Maybe being around Jack wouldn’t be so bad? If he was working, he wouldn’t have time to run his sapphire blue eyes over my body and make my heart pound in my chest. He couldn’t make me question every decision I’ve ever made. Going against my better judgment, I said, “Okay. I’ll try it.”


CHAPTER SIX


I drove back to Kate’s thinking I was insane, and she told me as much as soon as she got home from work. Kicking off a pair of commuter shoes, she said, “What the hell are you thinking? You can’t take a job like that. Your church won’t take you back after that. The whole thing sounds indecent. And I’m a New Yorker! Those Texan crack-pots think dancing is evil, Abby. You live in that little Footloose town, for christsakes! Use your brain! Naked women rolling in paint is way worse than dancing!”

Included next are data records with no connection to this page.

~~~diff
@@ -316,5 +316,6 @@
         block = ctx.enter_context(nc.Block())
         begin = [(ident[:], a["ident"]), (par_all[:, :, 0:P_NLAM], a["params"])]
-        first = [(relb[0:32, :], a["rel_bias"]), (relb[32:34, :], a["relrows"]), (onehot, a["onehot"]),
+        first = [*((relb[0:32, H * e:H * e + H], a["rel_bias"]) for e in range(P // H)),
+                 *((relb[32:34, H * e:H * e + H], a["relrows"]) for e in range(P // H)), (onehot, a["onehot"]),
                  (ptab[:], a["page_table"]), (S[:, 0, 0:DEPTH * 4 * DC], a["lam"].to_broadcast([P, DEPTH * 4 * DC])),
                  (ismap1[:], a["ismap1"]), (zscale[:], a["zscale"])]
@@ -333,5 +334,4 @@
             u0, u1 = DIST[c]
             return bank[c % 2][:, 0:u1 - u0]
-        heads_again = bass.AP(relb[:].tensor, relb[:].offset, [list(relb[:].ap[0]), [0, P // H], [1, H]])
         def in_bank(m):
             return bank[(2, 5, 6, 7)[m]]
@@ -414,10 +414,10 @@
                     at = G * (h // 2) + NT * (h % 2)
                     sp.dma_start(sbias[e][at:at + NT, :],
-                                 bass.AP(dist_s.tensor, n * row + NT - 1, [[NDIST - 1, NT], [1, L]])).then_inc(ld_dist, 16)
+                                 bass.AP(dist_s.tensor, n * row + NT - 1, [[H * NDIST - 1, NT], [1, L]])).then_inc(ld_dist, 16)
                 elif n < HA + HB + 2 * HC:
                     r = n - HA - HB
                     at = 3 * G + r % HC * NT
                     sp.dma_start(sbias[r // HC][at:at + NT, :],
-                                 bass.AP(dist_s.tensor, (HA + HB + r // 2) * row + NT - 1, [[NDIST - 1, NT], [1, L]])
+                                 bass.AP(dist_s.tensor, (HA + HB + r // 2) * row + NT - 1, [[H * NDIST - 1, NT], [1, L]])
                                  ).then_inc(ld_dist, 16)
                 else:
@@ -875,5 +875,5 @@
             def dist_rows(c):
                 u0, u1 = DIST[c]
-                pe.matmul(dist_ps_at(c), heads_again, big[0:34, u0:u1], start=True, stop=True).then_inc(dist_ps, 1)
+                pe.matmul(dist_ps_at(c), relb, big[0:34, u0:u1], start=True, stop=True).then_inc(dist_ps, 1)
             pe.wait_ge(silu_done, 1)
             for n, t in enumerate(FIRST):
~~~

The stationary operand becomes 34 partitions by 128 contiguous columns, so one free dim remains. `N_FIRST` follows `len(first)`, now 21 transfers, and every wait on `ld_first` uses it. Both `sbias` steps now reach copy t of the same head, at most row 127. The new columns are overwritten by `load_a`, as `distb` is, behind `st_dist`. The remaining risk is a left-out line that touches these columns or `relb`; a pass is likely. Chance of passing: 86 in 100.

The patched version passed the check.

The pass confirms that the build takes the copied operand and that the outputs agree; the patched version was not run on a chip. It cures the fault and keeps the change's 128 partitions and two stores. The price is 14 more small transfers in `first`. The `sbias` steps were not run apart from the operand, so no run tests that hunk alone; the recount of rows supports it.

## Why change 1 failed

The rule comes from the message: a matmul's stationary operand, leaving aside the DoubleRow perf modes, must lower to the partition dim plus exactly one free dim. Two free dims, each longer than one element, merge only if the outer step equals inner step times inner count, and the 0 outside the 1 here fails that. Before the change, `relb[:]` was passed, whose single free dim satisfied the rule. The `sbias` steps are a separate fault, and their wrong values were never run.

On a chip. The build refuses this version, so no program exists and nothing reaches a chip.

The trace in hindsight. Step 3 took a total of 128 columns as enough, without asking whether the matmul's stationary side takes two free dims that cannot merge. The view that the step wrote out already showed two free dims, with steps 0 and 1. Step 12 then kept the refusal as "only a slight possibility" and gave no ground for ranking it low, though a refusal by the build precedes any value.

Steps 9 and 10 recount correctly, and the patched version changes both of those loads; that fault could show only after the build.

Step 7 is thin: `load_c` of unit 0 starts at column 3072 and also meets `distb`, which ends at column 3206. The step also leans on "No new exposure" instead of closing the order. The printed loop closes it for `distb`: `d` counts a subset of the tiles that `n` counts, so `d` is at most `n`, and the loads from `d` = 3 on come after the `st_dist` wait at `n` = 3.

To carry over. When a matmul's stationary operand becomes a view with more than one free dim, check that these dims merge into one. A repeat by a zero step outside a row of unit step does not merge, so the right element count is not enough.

I rolled my eyes, cringing as she said it. No doubt she was right. Back in Texas, anything even remotely sensual was evil. That explained all the clothing starched into sandpaper. Nobody wanted to touch that. But what she said was the perception that Jack tried so hard to diffuse, and I wasn’t going to back down. There was nothing wrong with his art. “You don’t get it Kate. It’s not like that. The paintings were so raw that it was shocking. It showcased beauty, not lust.”


Rolling her eyes, she said, “You’re a girl, Abby. Guys look at naked chicks and lust. Believe me. You’re in uncharted waters here—unless you did it with some random guy and forgot to tell me.” Kate walked into the kitchen while we were talking, shirking off her jacket and draping it over the counter.


I blanched at her reference. It was something I didn’t talk about with anyone. I was a 28-year-old virgin, by choice. My vows forced me to a life of celibacy, but that didn’t mean I was an idiot. Following her, I said, “I don’t have to screw someone to see the difference between art and porn, Kate. If you’d seen his work...” I didn’t get to finish. She rounded on me, cutting me off.


“I have seen his work! What the hell do you think I do all day? Jonathan Gray is the next big thing. We’ve been trying to get him to do a show for the past four years! I’ve seen his work. I know he’s good. And I know he’ll get your ass canned if you take that job.” Kate’s steam seemed to ebb a little, and she added, “Abby, it’ll end your career. A forced sabbatical was bad enough, but this... There’ll be no going back.”


I wanted to tell her that she was wrong, but she wasn’t. It didn’t matter what was right or wrong, or what I believed. This was the catch-22 of being me—sometimes self-preservation kept me from doing what was right. I had to choose my battles, or I’d get strung up by the conservative types that sat in my pews and not get a chance to help anyone. They would say the same things Kate was saying, or worse. If you thought the minister led the church, you thought wrong. It was more like giving a kid a stick and telling him to corral a hundred big, smelly sheep without anything else. You had to be careful who you poked, and sheep weren’t the brightest bulbs in the box. It honestly took a lot of restraint to not beat them over the head with the stick. But that was my life. It required unending patience, which I felt was worth it if I saved one person along the way.